4. The parties agree that upon termination of the business relationship with each other for any reason, or upon request, they will promptly deliver to each other originals and copies of all documents or things in any media which contain Confidential Information of the other party.
VII. GENERAL TERMS
1. Conflicts of Interest. The parties acknowledge and understand that Consultant’s business is in the representation of State and Local and Federal contractors or members of the general public with the same or similar service requirements and business needs as those to be provided under this Agreement. Such other customers of Consultant may or may not be competitors of Client. So long as Consultant’s representation of such other customers does not create an actual conflict of interest in Consultant’s ability to effectively represent one or the other, Consultant shall have no duty to refrain from providing similar services to other customers. Consultant shall promptly provide written notice to Client whenever it has a reasonable basis to believe that its activities under this engagement will create such a conflict of interest. Client shall immediately provide written notice to Consultant if it has reason to believe that Consultant’s representation of another customer presents a conflict of interest for Consultant. Either party may terminate the Agreement in writing following the provision of the notice described above regarding the existence of a conflict, if the conflict of interest issue is not resolved to such party’s satisfaction within five business days.
2 Force Majeure: Neither party shall be liable for delays in performance or nonperformance in whole or in part due to any causes that are beyond its reasonable control and not due to its acts or omissions, such as acts of God, fire, strikes, embargo, acts of government, or other similar causes. In such event, the party delayed shall promptly give notice to the other party. The party affected by the other party’s delay may elect to: (a) suspend performance and extend the time for performance for the duration of the event, or (b) cancel all or any part of the unperformed part of this Agreement or any Proposal by written notice to the other party.

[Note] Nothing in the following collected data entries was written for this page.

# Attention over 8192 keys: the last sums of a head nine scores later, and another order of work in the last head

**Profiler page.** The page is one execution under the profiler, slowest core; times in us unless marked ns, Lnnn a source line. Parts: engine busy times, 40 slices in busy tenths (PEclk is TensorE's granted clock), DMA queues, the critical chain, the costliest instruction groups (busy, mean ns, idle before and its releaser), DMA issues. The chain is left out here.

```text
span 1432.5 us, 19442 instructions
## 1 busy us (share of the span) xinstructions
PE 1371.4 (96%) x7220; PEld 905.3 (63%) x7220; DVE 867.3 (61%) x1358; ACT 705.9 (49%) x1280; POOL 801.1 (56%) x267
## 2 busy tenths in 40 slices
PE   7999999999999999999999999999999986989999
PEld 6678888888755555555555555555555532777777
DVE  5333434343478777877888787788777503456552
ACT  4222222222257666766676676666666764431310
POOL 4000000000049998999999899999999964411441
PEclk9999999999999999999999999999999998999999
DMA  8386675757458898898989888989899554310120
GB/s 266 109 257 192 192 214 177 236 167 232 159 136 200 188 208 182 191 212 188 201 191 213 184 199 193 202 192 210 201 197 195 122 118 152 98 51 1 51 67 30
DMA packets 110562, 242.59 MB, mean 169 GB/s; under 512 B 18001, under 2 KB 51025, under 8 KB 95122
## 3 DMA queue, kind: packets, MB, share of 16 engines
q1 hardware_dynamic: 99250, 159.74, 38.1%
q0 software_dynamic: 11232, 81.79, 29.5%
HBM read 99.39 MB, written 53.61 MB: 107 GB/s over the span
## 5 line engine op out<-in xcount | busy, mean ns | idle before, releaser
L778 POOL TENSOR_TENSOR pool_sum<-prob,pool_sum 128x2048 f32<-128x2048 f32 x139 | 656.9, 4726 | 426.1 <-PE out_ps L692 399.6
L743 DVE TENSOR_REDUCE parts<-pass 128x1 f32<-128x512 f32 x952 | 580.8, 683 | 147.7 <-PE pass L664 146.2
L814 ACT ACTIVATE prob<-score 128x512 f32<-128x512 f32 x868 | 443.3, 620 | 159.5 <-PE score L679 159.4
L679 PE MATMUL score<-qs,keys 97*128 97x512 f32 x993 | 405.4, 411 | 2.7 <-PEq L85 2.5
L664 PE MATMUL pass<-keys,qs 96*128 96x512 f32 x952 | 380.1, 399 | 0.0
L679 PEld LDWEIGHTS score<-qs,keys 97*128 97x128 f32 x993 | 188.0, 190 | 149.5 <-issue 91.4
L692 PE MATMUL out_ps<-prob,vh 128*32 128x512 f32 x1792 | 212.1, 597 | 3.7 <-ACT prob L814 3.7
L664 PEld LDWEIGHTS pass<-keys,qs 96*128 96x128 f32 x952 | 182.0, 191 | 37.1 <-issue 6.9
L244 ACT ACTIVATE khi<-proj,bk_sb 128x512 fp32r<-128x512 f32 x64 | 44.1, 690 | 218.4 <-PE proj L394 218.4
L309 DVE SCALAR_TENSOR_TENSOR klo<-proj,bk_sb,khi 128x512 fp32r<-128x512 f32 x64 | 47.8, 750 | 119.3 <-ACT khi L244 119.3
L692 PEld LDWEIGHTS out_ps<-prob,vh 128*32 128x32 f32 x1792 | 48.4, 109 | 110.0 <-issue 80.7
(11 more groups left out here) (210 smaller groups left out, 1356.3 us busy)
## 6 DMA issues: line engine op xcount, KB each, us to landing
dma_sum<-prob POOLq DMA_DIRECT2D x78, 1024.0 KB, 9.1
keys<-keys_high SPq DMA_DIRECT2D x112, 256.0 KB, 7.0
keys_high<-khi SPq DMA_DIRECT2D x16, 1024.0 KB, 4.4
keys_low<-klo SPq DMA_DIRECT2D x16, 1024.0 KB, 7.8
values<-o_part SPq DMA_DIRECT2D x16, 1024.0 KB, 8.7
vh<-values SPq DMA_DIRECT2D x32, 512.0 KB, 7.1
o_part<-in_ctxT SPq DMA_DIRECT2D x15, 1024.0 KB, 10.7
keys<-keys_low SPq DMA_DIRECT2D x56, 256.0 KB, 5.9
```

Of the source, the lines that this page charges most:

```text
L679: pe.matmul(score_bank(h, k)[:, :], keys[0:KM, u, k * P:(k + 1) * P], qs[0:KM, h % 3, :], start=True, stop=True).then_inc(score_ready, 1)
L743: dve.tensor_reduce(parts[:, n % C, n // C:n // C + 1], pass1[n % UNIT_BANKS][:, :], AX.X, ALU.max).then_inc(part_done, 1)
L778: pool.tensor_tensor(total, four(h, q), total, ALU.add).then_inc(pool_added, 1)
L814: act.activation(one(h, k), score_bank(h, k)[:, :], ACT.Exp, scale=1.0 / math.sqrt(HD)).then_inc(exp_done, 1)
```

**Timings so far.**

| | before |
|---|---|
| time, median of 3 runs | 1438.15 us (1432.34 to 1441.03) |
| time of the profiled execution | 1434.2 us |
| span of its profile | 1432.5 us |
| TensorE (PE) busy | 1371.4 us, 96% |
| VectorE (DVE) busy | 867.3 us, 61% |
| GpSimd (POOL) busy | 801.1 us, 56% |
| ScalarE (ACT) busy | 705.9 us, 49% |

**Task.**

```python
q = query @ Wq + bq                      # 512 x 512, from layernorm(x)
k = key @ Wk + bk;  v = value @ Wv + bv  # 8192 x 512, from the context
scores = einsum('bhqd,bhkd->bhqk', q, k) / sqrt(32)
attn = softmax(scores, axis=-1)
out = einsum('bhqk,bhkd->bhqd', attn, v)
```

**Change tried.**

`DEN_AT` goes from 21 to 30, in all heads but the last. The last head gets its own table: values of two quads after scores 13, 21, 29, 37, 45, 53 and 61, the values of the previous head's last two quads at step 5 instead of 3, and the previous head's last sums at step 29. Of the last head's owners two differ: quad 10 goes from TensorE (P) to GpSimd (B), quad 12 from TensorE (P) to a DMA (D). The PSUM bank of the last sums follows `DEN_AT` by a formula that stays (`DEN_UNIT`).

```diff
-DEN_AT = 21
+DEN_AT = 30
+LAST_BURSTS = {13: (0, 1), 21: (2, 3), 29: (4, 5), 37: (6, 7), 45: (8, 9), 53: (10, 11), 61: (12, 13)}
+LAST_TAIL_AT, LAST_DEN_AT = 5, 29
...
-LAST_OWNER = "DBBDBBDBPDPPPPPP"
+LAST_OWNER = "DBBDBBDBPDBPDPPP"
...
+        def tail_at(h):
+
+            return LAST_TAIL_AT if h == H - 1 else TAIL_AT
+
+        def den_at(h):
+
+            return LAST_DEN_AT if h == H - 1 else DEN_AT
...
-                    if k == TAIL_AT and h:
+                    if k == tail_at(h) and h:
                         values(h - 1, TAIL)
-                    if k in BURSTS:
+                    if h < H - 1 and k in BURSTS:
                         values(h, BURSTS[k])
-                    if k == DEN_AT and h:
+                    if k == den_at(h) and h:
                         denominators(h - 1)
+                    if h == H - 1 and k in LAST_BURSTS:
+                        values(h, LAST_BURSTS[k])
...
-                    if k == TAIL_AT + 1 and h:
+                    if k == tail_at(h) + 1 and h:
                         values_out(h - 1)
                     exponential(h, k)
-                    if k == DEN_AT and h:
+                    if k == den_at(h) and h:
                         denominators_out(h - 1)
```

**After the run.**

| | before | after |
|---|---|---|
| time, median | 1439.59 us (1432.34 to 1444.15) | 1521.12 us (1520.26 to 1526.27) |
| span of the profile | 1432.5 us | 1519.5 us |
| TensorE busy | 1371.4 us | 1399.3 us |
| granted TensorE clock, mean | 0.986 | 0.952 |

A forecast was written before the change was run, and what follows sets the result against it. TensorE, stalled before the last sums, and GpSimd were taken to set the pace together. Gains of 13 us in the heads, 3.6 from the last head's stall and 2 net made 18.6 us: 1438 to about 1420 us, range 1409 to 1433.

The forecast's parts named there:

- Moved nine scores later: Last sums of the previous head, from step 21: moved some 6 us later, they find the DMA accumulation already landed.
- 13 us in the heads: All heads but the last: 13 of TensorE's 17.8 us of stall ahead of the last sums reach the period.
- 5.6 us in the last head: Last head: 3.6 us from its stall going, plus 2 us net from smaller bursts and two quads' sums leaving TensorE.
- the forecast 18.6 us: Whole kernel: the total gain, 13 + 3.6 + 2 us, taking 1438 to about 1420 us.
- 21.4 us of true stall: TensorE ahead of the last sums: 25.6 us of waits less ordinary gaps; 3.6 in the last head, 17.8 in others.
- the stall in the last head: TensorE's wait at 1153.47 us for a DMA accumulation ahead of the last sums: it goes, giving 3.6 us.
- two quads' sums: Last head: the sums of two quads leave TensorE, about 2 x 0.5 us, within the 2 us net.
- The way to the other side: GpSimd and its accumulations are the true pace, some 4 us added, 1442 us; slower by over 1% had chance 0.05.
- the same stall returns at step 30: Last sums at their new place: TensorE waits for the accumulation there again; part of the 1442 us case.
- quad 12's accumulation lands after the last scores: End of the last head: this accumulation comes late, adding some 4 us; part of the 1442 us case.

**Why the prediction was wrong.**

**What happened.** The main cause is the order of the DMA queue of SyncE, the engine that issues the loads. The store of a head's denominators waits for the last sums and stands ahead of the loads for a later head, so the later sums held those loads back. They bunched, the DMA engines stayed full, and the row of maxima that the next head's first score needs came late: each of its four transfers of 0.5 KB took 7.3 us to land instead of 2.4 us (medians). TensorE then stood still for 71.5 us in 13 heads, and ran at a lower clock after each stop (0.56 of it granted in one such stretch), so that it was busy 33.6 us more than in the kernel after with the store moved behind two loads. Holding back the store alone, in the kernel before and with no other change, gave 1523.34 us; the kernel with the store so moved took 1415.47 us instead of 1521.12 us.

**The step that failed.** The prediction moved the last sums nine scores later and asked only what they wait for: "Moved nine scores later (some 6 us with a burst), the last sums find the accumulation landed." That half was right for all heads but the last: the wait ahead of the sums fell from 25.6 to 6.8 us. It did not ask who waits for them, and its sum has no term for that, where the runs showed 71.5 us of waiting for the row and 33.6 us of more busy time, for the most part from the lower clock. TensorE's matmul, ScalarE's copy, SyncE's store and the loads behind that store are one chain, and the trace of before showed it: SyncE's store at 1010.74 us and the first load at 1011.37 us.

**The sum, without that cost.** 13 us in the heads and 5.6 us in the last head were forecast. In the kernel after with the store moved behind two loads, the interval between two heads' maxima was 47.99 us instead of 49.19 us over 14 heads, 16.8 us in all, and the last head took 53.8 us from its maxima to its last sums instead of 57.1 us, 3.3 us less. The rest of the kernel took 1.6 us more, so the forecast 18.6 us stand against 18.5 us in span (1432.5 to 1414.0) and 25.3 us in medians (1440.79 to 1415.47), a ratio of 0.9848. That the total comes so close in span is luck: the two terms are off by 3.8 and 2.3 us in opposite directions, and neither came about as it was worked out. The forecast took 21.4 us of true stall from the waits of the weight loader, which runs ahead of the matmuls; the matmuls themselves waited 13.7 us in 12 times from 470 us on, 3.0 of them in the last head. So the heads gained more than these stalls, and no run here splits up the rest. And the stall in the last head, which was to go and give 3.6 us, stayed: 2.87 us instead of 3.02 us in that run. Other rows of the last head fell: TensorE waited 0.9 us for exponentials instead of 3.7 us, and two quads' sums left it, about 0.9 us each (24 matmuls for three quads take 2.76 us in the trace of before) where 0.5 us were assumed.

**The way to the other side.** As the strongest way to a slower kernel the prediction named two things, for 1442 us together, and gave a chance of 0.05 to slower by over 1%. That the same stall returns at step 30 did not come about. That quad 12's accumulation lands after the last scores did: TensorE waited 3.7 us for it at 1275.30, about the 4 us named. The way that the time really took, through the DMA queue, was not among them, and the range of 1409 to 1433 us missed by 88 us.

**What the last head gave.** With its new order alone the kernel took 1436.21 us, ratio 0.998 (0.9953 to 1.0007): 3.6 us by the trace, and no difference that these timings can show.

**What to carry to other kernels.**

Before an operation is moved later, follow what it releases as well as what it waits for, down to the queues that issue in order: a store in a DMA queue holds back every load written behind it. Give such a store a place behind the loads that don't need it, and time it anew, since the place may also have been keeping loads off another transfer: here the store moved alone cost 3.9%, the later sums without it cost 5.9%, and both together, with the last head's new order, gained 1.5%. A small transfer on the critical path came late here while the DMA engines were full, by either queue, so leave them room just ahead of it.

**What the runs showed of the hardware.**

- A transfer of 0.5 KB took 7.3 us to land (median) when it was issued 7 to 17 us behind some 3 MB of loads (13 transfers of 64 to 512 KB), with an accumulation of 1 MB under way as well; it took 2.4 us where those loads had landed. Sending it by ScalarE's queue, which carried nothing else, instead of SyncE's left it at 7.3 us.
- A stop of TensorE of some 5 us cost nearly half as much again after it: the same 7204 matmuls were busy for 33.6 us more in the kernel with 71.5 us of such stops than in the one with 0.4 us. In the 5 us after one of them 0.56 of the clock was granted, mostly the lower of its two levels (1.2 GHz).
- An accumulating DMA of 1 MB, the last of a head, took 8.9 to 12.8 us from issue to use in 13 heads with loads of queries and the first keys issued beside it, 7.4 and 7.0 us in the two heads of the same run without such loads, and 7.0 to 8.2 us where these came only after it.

3. Amendments: No modification, alteration or amendment of this Agreement shall be binding upon the parties unless contained in a writing signed by a duly authorized agent for each respective party and specifically referring hereto.
4. Governing Law and Jurisdiction: The validity, interpretation and performance of this Agreement shall be governed by and construed in accordance with the laws of the State of New Jersey. All actions under this Agreement shall be brought in a court of competent subject matter jurisdiction in the State of New Jersey and both parties agree to accept the personal jurisdiction of such court.
5. Entire Agreement: This Agreement, together with any documents attached hereto, constitutes the entire agreement of the parties with respect to its subject matter and merges into and supersedes all prior discussions and writings with respect thereto.